### What is required
Needed from the data below: every line from the one with "### What happened to the run time?" up to and including the one with "2161.4 | 2125.2 |", repeated exactly and with nothing else.

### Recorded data

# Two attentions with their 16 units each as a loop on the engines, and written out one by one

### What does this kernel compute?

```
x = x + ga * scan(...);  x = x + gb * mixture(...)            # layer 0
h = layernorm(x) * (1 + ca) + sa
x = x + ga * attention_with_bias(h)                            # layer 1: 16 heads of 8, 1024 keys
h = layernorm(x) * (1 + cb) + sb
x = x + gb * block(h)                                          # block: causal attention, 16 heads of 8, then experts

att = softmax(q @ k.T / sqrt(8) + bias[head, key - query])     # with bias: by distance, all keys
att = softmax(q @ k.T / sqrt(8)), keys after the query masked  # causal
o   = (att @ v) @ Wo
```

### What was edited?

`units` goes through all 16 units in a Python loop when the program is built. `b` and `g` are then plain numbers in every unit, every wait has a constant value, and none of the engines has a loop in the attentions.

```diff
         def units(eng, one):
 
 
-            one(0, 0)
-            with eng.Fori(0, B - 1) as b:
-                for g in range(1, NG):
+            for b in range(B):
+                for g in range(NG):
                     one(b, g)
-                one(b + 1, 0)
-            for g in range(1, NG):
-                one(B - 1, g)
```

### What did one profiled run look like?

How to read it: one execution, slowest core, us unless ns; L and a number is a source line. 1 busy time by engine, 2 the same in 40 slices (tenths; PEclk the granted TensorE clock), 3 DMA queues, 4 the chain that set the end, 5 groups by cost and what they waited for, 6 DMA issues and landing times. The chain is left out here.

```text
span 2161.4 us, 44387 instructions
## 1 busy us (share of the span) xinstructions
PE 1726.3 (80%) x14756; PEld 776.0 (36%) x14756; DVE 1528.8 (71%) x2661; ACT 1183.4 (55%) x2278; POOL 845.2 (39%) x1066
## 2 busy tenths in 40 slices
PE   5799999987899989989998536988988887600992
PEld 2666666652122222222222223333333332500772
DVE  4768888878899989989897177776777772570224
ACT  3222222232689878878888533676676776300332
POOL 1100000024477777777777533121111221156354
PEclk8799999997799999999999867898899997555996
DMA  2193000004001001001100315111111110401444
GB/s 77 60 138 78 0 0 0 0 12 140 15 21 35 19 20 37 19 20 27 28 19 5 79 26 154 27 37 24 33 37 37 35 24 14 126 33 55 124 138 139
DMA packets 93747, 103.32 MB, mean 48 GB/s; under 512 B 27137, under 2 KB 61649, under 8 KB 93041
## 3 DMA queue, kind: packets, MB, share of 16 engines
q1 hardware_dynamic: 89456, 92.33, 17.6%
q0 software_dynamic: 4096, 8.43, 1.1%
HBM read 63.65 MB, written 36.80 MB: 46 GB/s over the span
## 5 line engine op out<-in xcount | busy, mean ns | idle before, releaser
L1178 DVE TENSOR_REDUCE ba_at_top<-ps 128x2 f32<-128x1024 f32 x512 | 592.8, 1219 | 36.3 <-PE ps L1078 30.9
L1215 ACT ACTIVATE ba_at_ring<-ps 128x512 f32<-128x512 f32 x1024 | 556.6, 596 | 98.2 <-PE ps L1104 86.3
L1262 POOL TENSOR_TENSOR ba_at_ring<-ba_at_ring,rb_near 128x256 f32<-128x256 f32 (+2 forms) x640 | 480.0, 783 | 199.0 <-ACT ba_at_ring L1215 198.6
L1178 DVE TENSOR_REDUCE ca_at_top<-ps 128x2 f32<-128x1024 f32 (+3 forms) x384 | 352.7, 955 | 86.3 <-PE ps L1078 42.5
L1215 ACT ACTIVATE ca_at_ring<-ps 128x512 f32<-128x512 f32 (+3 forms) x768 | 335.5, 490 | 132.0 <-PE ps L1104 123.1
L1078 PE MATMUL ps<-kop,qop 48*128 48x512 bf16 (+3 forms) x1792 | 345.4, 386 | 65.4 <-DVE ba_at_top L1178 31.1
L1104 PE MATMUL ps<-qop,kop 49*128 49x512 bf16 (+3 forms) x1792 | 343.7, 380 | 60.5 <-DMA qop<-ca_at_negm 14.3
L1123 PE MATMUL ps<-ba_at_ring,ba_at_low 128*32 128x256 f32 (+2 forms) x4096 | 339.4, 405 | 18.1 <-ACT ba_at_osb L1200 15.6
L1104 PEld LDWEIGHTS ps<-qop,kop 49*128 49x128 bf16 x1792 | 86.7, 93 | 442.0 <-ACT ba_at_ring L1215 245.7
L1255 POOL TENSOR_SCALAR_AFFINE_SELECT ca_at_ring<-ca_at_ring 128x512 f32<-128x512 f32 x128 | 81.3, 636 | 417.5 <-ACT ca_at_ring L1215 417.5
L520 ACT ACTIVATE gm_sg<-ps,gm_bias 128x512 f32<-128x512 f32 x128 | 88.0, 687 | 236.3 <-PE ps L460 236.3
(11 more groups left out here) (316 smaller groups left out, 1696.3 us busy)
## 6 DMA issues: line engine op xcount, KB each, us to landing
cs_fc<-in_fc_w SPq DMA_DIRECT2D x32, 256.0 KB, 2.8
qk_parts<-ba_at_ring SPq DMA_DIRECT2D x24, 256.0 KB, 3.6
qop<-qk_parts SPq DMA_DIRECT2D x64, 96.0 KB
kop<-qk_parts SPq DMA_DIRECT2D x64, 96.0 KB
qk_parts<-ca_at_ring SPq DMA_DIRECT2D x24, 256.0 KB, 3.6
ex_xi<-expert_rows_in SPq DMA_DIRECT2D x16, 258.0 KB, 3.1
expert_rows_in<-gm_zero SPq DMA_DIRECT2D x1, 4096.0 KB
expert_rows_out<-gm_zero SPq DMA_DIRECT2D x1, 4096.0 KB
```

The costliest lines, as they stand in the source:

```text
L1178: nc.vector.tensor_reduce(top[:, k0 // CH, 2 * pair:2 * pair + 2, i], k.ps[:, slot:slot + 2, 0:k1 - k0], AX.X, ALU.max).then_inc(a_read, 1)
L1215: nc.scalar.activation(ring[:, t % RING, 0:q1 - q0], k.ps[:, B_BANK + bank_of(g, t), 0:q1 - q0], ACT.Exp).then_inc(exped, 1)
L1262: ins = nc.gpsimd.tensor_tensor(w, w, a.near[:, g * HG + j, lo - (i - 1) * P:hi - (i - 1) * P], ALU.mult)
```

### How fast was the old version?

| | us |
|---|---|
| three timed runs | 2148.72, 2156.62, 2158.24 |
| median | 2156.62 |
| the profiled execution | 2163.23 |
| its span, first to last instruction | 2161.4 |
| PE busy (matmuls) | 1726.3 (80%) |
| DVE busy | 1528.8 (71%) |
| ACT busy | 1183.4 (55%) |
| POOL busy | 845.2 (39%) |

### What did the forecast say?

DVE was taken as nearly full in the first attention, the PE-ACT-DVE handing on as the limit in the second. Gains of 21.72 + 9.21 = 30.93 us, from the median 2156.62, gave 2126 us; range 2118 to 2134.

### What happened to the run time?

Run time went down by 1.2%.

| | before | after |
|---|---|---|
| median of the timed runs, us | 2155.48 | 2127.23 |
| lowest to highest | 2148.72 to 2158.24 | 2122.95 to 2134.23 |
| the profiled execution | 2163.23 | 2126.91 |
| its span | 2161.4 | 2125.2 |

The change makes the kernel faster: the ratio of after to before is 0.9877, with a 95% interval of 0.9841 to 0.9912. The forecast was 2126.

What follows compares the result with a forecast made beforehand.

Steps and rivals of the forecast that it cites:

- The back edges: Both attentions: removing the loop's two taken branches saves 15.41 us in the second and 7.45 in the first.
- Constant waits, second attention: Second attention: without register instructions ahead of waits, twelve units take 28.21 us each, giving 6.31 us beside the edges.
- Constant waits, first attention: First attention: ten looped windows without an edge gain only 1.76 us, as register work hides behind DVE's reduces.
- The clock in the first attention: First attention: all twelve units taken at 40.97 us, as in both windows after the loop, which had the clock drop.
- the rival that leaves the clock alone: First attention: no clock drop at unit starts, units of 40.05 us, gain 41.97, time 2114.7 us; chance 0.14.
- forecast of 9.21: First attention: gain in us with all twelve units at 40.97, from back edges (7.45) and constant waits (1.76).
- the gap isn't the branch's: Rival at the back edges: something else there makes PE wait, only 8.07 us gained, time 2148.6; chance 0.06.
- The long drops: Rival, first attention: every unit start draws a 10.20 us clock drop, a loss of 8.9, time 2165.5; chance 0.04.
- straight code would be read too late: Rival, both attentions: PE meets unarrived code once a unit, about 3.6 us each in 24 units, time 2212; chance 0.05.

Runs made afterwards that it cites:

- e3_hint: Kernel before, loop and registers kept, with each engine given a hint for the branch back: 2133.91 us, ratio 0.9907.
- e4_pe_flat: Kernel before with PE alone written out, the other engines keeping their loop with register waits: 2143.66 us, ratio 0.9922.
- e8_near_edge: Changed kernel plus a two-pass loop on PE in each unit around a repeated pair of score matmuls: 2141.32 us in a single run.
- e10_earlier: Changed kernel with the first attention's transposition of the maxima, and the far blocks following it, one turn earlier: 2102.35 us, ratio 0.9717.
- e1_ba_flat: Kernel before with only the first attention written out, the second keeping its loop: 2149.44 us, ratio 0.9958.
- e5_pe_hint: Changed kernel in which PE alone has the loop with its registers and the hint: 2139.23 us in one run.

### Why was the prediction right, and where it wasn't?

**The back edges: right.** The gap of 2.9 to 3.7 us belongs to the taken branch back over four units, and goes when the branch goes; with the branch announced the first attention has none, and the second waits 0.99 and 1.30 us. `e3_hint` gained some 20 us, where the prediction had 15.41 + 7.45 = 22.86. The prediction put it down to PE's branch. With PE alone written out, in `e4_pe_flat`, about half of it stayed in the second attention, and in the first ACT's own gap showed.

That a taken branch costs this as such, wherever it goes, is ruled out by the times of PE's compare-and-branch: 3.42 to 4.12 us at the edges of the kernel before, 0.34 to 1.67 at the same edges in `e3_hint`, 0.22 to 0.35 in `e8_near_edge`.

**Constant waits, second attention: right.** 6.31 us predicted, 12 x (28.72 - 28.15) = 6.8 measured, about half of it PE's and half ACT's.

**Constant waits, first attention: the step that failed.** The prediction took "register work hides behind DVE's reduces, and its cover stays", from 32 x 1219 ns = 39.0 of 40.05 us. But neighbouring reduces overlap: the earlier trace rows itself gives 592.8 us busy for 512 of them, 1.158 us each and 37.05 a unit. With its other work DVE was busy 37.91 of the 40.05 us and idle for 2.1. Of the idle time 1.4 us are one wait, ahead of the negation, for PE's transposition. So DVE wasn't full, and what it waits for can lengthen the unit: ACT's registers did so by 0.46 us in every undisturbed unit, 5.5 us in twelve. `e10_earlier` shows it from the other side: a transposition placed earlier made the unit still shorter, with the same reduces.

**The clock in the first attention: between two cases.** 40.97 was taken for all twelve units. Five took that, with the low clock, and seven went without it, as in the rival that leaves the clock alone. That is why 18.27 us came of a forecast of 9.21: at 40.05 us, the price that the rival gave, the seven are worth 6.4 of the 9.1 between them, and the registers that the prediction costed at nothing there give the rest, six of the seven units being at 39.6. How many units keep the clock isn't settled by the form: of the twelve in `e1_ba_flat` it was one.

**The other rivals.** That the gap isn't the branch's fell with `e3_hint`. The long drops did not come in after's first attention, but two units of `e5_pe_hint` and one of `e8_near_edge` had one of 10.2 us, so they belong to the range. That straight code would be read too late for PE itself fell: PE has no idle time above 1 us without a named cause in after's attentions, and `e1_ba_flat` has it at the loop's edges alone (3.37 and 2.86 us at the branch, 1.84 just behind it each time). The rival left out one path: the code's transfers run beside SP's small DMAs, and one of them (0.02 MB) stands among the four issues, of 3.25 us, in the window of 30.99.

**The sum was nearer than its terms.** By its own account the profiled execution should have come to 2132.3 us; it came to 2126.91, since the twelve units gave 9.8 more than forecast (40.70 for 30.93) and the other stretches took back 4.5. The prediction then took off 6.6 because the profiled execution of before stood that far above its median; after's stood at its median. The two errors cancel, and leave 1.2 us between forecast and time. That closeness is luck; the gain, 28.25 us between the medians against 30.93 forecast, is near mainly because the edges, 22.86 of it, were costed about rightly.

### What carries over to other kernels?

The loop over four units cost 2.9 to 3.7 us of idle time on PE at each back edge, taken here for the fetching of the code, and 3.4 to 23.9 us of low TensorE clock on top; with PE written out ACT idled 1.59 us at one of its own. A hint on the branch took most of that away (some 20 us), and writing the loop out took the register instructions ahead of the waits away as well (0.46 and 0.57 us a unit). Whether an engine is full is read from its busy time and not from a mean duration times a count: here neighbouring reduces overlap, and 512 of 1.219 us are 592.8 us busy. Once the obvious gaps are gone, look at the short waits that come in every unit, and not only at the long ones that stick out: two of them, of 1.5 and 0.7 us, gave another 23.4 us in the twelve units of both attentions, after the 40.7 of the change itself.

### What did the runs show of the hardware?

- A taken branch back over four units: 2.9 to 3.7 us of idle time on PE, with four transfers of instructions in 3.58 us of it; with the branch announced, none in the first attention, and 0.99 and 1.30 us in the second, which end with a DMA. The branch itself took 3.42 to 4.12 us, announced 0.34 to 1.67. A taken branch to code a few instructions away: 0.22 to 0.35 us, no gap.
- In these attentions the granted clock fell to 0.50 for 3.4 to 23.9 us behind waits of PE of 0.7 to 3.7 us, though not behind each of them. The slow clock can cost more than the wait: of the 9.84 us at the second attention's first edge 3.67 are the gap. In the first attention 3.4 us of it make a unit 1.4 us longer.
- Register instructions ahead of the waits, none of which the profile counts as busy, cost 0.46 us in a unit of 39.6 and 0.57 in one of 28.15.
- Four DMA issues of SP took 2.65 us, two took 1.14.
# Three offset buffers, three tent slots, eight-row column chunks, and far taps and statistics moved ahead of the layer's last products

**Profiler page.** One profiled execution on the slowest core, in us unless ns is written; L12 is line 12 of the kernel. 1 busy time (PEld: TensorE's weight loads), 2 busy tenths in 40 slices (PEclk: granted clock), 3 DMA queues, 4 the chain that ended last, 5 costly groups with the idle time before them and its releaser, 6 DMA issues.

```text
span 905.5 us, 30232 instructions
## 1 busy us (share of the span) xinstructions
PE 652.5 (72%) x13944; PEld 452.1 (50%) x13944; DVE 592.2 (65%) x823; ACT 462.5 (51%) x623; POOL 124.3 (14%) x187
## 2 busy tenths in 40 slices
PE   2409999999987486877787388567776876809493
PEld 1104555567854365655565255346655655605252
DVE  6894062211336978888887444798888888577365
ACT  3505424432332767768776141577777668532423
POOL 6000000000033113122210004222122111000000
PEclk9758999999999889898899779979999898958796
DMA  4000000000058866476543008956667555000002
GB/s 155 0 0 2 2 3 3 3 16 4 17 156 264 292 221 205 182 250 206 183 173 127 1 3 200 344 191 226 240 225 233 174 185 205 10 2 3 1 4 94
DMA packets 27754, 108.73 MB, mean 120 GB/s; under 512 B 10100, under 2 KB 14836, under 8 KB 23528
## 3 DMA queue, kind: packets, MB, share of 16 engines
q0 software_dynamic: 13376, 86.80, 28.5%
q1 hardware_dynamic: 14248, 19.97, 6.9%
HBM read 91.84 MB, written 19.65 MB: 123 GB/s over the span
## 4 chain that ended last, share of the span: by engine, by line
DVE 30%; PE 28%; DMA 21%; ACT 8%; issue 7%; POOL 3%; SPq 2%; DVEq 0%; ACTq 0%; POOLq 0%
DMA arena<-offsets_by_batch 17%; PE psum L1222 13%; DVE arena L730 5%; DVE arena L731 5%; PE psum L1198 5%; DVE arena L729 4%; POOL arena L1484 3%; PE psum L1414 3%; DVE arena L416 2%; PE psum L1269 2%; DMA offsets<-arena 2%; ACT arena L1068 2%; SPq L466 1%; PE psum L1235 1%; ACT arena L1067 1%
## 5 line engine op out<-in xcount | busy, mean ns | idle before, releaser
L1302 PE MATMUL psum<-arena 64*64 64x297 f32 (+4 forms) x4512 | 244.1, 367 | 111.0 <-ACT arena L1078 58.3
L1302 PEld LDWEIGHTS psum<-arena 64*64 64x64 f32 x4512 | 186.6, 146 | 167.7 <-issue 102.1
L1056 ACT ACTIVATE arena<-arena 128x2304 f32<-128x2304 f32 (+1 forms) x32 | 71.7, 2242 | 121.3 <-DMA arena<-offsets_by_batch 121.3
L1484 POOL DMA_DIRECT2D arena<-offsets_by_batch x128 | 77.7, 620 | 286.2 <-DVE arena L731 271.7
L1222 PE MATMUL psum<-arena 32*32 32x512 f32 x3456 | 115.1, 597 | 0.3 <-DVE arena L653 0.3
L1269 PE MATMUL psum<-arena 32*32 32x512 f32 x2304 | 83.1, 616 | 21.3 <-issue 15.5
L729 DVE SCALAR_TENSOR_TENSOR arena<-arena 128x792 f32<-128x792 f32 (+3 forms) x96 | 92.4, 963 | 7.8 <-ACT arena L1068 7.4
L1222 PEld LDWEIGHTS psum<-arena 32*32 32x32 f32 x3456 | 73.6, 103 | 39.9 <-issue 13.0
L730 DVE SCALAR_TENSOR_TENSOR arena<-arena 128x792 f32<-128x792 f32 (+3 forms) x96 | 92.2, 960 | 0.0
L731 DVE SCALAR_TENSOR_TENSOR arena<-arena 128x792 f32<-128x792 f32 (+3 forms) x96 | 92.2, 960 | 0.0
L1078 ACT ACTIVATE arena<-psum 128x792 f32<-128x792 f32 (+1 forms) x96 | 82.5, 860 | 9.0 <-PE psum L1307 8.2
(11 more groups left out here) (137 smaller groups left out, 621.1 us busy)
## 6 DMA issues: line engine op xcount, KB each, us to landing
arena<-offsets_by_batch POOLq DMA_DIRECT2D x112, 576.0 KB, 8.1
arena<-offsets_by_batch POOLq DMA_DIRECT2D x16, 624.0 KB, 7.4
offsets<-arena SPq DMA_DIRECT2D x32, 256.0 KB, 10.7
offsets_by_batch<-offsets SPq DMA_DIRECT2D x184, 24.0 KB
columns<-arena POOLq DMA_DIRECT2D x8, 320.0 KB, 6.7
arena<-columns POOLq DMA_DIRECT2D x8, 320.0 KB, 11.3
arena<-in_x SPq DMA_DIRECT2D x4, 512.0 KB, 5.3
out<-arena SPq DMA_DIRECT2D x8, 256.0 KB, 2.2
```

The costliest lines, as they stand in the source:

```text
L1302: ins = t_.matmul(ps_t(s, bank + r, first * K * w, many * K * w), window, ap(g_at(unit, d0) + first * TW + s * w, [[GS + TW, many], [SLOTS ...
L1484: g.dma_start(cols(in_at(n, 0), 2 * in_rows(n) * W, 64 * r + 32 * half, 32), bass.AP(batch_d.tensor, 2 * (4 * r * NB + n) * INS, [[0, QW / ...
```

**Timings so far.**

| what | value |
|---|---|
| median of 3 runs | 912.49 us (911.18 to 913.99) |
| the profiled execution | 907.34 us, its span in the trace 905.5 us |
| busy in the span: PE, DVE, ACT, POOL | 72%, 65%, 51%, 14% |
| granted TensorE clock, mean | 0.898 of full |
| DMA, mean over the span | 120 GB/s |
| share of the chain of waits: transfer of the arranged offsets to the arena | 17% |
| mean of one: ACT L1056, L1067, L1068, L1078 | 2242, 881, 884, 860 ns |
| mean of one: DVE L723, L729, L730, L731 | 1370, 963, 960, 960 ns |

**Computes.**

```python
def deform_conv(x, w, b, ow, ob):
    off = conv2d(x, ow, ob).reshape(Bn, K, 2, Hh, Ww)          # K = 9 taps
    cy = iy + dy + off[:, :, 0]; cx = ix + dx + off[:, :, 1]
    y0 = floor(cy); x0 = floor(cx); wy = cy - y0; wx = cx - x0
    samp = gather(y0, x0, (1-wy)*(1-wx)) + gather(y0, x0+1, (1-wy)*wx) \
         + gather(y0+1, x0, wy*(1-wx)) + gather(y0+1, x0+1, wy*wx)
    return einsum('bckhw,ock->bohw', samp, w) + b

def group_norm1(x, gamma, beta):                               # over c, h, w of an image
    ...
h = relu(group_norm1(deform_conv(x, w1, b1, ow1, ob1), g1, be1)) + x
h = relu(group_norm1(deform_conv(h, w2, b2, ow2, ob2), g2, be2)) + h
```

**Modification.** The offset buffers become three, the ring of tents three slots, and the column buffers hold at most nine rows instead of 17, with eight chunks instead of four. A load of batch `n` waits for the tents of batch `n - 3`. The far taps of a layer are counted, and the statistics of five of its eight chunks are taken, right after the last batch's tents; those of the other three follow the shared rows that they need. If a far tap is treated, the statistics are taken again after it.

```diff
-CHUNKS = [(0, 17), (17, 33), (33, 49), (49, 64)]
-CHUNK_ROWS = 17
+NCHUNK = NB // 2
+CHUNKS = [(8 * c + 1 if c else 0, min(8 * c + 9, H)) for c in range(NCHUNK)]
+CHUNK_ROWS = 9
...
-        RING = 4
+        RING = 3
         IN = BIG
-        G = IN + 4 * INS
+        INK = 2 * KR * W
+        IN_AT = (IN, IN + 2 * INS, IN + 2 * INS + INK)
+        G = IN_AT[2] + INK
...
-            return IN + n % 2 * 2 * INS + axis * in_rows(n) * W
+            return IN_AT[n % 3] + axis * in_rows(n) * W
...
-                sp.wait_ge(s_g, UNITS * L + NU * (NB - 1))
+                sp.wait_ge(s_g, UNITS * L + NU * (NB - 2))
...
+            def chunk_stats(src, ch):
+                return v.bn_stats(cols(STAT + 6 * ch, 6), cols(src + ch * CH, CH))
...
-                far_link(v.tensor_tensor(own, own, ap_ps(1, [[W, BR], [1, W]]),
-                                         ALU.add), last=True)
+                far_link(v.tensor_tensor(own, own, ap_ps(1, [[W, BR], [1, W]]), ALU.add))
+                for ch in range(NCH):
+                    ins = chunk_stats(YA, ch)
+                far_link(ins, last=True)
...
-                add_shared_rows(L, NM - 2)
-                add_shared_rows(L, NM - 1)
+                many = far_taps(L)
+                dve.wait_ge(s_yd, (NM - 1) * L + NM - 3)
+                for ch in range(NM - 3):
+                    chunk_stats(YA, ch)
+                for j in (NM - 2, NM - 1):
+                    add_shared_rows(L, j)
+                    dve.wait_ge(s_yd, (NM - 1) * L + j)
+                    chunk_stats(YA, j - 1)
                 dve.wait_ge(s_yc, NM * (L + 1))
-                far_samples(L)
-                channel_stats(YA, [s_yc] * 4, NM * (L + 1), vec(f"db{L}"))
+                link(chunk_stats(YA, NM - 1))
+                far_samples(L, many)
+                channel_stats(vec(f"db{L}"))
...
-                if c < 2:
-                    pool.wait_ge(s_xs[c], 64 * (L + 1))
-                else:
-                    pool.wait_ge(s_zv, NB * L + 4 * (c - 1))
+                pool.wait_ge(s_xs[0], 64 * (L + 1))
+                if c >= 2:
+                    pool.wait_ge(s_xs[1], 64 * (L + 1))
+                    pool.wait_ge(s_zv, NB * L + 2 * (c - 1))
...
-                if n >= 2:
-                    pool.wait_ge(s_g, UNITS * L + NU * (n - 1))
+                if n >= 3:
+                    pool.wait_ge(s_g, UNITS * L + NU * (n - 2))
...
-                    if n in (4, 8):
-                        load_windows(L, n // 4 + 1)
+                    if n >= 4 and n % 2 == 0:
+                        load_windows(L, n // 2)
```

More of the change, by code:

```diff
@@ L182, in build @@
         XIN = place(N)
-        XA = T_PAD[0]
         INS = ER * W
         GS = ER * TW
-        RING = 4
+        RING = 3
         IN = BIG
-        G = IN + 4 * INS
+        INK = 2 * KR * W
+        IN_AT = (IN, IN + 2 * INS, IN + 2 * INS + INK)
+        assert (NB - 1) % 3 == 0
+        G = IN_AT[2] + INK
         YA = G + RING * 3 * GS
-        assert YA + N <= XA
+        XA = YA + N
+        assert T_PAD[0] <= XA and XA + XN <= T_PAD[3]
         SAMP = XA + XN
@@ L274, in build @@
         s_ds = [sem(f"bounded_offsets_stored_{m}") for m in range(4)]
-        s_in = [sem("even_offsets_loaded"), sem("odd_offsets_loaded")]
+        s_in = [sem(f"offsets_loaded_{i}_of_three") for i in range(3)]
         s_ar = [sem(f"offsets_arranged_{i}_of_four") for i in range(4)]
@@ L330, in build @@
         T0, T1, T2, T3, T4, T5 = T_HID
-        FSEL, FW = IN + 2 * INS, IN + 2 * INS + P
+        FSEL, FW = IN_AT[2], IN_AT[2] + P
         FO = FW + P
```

### Reply to the task
### What happened to the run time?

Run time went down by 1.2%.

| | before | after |
|---|---|---|
| median of the timed runs, us | 2155.48 | 2127.23 |
| lowest to highest | 2148.72 to 2158.24 | 2122.95 to 2134.23 |
| the profiled execution | 2163.23 | 2126.91 |
| its span | 2161.4 | 2125.2 |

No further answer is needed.